Ans: Some RNAs are capable of both sequence-specific base pairing and catalytic activity as an RNase. For example, when the 400-nucleotide-long intron sequence from Tetrahymena rRNA, a group I self-splicing RNA, is synthesized in a test tube, it folds and can bind two substrates, a guanine nucleotide and a substrate RNA chain. This synthetic intron then catalyzes the covalent attachment of the G to the substrate RNA, thereby cleaving the substrate RNA at a specific site. The release of the two RNA fragments frees the catalytic RNA for repeated rounds of catalysis. In principle, through the inclusion of the appropriate sequence for base pairing, a catalytic RNA can be designed that will bind to any substrate RNA and sever it at a specific site. Engineering a DNA sequence encoding a properly designed catalytic RNA under control of a tissue-specific set of promoter/enhancer elements and incorporating it into the germ line of plants could result in the tissuespecific synthesis of a ribozyme capable of selectively destroying a differentiation-specific mRNA required for pollen production.

33. Guanosine in the form of free guanosine G, GMP, GDP, or GTP functions as a cofactor for self-splicing of Tetrahymena rRNA. Self-splicing exhibits a Km of 32 mM for G and is competitively inhibited by inosine, a nucleoside analog. What do these properties suggest regarding the interaction of G and Tetrahymena rRNA?

Ans: Guanosine does not function as an energy source. If it did, only a high-energy phosphate form such as GTP would be effective in self-splicing. That the reaction is saturable for G (i.e., there are a Vmax and Km) and G can be competed against suggest that there must be a folded domain in Tetrahymena rRNA capable of specifically binding G. In other words, the rRNA has a cofactor-binding site similar to that present in some enzymes.

34. What are the main features of splicing in pre-tRNA that distinguish it from splicing in pre-mRNA?

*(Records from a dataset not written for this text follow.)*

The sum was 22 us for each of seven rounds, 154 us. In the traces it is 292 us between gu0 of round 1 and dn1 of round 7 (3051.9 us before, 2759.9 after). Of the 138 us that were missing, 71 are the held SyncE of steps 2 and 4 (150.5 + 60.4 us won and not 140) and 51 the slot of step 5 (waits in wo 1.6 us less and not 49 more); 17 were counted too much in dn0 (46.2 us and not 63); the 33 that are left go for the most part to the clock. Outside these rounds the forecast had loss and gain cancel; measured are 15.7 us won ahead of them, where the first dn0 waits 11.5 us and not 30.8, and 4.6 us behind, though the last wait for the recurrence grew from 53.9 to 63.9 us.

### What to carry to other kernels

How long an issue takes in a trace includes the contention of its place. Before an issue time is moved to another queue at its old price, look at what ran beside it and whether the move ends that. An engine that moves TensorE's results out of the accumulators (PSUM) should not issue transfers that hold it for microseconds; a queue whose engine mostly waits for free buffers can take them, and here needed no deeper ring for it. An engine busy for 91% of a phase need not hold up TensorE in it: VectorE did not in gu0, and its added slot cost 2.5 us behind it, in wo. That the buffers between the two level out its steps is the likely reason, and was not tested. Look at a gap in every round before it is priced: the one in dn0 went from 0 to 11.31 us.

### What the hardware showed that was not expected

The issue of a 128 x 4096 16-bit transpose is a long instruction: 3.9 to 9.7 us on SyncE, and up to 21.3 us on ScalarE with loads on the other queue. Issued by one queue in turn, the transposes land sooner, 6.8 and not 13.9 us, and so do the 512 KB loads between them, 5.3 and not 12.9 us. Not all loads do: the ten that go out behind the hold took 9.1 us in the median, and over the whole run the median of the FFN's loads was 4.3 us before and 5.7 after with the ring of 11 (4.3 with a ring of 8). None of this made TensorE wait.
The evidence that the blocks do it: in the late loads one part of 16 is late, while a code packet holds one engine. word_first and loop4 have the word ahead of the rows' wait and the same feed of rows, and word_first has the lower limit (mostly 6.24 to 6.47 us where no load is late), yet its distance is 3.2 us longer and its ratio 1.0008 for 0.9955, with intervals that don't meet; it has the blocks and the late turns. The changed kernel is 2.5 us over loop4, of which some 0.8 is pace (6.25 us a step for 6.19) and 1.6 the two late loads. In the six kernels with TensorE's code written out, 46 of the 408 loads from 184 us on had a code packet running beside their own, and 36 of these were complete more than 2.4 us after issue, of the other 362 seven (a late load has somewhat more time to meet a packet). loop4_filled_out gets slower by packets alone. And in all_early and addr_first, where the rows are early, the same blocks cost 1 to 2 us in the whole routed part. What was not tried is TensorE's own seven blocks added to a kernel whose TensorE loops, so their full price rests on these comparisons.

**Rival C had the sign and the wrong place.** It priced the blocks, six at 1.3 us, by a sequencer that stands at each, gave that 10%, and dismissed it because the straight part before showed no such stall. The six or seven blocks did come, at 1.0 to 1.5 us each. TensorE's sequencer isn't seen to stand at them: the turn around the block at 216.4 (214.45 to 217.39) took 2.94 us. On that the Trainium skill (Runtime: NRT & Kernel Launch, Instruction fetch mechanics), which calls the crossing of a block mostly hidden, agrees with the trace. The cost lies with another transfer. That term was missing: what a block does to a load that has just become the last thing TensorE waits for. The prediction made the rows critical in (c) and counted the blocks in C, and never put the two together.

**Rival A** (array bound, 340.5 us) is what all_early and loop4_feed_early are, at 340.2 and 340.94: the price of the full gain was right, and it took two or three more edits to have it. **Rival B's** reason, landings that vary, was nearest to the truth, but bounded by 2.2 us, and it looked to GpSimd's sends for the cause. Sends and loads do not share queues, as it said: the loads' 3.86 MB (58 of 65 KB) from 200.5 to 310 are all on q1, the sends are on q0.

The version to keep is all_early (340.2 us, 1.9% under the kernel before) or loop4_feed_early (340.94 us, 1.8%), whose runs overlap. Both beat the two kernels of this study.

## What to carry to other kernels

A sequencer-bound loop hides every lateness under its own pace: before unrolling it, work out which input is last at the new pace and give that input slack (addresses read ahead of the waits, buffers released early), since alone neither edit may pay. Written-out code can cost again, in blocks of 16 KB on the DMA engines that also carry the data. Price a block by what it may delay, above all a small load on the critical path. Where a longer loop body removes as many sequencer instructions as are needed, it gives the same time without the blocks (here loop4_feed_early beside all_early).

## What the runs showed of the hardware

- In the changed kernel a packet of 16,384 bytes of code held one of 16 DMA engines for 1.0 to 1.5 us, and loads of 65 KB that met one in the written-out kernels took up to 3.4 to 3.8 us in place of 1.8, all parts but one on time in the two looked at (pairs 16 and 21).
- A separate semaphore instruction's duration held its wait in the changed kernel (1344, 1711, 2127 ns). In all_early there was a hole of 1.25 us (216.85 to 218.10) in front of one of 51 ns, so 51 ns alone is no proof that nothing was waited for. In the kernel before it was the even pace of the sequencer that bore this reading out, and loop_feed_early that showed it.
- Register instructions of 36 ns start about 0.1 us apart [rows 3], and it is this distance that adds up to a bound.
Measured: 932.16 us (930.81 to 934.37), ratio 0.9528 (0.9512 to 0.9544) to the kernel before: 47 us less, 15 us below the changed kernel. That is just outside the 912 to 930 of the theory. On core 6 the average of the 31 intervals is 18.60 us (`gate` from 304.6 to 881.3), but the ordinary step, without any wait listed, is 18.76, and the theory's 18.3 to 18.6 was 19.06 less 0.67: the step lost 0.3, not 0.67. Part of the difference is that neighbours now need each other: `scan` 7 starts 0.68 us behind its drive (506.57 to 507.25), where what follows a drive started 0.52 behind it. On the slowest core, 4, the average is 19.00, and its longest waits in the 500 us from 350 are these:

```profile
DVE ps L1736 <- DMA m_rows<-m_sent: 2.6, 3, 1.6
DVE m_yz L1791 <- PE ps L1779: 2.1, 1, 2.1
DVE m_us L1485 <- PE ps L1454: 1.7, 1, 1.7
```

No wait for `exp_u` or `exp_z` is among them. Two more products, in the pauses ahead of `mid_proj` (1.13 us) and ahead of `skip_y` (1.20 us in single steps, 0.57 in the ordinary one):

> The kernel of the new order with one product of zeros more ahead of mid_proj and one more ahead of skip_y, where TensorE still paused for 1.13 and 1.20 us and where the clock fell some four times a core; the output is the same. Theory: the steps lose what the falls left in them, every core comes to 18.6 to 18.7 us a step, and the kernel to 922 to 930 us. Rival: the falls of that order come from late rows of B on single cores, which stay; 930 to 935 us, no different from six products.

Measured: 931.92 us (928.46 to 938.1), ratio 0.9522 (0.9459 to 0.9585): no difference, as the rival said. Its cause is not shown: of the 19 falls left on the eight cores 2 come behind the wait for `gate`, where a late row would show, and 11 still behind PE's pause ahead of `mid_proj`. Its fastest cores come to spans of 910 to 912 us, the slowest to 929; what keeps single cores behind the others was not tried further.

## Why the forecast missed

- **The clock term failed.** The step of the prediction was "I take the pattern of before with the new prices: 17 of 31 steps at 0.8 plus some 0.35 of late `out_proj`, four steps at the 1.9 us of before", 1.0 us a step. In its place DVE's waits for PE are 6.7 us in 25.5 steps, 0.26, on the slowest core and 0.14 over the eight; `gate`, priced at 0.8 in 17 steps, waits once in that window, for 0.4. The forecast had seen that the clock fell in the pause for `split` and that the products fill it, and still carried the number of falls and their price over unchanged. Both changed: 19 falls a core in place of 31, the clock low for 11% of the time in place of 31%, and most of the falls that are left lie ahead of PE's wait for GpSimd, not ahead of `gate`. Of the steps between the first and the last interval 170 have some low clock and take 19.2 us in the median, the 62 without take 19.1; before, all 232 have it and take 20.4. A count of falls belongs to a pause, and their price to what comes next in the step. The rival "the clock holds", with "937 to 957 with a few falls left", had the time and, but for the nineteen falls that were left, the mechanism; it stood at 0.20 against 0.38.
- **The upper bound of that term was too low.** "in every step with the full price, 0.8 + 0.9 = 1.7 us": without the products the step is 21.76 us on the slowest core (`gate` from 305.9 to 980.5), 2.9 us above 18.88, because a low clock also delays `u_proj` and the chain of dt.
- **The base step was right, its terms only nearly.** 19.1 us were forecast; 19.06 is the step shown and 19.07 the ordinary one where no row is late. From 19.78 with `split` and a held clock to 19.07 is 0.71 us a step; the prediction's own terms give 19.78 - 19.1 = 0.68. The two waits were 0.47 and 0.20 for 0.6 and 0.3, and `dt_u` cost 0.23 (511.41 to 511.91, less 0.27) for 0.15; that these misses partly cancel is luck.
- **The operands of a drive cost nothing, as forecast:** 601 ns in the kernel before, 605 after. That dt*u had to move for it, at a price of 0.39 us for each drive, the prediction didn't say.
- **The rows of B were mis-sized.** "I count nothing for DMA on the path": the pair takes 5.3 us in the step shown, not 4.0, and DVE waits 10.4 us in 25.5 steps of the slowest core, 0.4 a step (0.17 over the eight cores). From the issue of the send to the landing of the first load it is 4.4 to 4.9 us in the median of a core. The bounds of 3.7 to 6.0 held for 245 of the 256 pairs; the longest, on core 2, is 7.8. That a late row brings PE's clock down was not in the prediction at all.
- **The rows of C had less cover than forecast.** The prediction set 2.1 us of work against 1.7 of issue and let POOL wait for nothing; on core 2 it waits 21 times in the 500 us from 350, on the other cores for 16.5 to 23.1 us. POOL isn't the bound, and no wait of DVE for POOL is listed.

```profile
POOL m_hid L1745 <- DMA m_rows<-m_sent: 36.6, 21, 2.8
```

Ans: Splicing of pre-tRNA does not involve spliceosomes. In the first step, an endonuclease-catalyzed reaction excises the intron, which is released as a linear fragment, and a 2,3-cyclic monophosphate ester forms on the cleaved end of the 5 exon. A multistep reaction that requires the energy derived from hydrolysis of one GTP and one ATP then joins the two exons. In contrast, pre-mRNA splicing occurs in spliceosomes, involves two transesterification reactions, releases the intron as a lariat structure, and does not require GTP. Although these transesterification reactions do not require ATP hydrolysis, it probably is necessary for the rearrangements that occur in the spliceosome.